Modeling the binding of chloroquine to the Kir3.1 transmembrane domain. A) Chloroquine docking in the aqueous region of the transmembrane domain in the homology model for Kir3.1 using the PDB of Kir3.2 (PDB ID: 3SYO). Chloroquine (in cyan) binds the transmembrane domain of the channel at residue D173. Right: the lowest binding-affinity pose viewed from the intracellular side. Chloroquine’s amine group hydrogen bonds (red line) the negative side chain of D173. B) Voxelated version of the channel (in red) overlaying the Kir3.1 ribbon structure (gray).
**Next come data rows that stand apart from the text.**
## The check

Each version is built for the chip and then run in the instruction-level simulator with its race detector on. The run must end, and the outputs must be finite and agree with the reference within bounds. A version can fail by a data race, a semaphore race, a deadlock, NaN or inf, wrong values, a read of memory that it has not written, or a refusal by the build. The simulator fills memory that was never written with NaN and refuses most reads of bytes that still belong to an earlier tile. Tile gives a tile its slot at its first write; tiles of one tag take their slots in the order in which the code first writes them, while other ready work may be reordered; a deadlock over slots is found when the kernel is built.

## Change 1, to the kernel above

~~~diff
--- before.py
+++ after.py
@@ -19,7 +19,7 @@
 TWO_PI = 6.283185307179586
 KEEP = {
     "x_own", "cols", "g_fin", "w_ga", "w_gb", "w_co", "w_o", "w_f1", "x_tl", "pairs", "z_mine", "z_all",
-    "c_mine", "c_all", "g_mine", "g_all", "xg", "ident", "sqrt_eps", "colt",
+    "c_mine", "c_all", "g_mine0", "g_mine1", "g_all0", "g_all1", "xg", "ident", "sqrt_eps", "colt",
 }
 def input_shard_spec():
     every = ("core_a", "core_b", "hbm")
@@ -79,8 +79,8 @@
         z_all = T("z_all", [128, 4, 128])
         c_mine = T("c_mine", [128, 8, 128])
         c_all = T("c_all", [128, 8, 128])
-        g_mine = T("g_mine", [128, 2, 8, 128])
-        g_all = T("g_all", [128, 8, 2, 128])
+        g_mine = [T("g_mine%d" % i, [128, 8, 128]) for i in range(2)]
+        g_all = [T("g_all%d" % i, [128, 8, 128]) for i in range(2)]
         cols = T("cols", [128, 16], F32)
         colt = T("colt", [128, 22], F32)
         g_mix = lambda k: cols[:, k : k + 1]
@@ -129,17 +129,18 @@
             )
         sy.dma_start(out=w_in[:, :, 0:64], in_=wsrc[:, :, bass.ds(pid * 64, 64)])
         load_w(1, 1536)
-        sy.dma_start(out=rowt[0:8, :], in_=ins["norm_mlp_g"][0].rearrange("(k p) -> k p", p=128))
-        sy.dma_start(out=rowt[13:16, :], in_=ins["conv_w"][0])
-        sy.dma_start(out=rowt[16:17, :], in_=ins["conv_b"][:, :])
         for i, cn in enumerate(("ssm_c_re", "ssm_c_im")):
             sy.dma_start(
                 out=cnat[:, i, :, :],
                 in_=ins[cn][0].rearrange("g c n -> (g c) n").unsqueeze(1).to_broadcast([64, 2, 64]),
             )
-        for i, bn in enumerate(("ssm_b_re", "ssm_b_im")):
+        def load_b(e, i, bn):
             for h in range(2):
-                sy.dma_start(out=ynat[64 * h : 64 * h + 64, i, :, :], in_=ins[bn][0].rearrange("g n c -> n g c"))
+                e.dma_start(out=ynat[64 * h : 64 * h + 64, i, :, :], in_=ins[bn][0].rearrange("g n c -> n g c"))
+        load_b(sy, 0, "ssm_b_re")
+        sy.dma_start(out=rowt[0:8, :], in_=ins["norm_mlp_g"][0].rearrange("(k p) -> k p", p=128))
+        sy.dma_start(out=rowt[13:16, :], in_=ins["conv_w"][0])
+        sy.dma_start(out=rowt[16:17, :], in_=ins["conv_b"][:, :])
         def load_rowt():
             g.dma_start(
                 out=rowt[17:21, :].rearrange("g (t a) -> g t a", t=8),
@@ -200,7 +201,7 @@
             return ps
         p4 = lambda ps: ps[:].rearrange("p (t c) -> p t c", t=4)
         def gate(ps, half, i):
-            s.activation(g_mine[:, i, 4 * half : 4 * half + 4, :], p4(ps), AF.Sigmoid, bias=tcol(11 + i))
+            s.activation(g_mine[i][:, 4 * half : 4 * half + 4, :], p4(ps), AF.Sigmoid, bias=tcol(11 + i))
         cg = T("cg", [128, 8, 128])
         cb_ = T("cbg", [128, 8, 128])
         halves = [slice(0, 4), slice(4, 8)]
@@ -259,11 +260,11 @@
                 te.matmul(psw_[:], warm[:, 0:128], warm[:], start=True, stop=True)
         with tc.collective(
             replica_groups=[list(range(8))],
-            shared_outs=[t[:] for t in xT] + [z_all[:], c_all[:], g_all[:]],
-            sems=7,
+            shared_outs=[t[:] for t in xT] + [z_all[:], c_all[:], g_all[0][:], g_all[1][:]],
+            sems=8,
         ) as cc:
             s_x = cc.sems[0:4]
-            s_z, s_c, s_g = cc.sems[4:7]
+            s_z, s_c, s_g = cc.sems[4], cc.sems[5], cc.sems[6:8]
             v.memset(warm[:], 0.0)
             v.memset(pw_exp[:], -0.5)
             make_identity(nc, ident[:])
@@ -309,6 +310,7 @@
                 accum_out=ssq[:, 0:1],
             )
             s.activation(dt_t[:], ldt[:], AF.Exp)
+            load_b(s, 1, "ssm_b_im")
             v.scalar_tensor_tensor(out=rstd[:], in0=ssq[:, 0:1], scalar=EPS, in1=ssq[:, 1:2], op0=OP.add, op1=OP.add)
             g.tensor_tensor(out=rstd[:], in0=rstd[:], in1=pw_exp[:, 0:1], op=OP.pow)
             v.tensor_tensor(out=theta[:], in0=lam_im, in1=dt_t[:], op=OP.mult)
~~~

C) Voxelated channel (red) with the corresponding z-axis scale along the length of the channel axis (starting at 0 Å at the intracellular entrance of the intracellular vestibule). D) Aqueous vestibule’s cross-sectional area calculated as a function of the channel axis. The narrowest region is at 37.25 Å, with a cross-sectional area of 8.25 Ų.

Figure 10.

A) Slice of the voxelated channel at 37.25 Š(red beads) with the surrounding corresponding residues T306, G307, and M308 as sticks (left) and as van der Waals radii (right). B) Voxelated chloroquine (cross-sectional area 46.6 Ų) in blue, on top of the G-loop.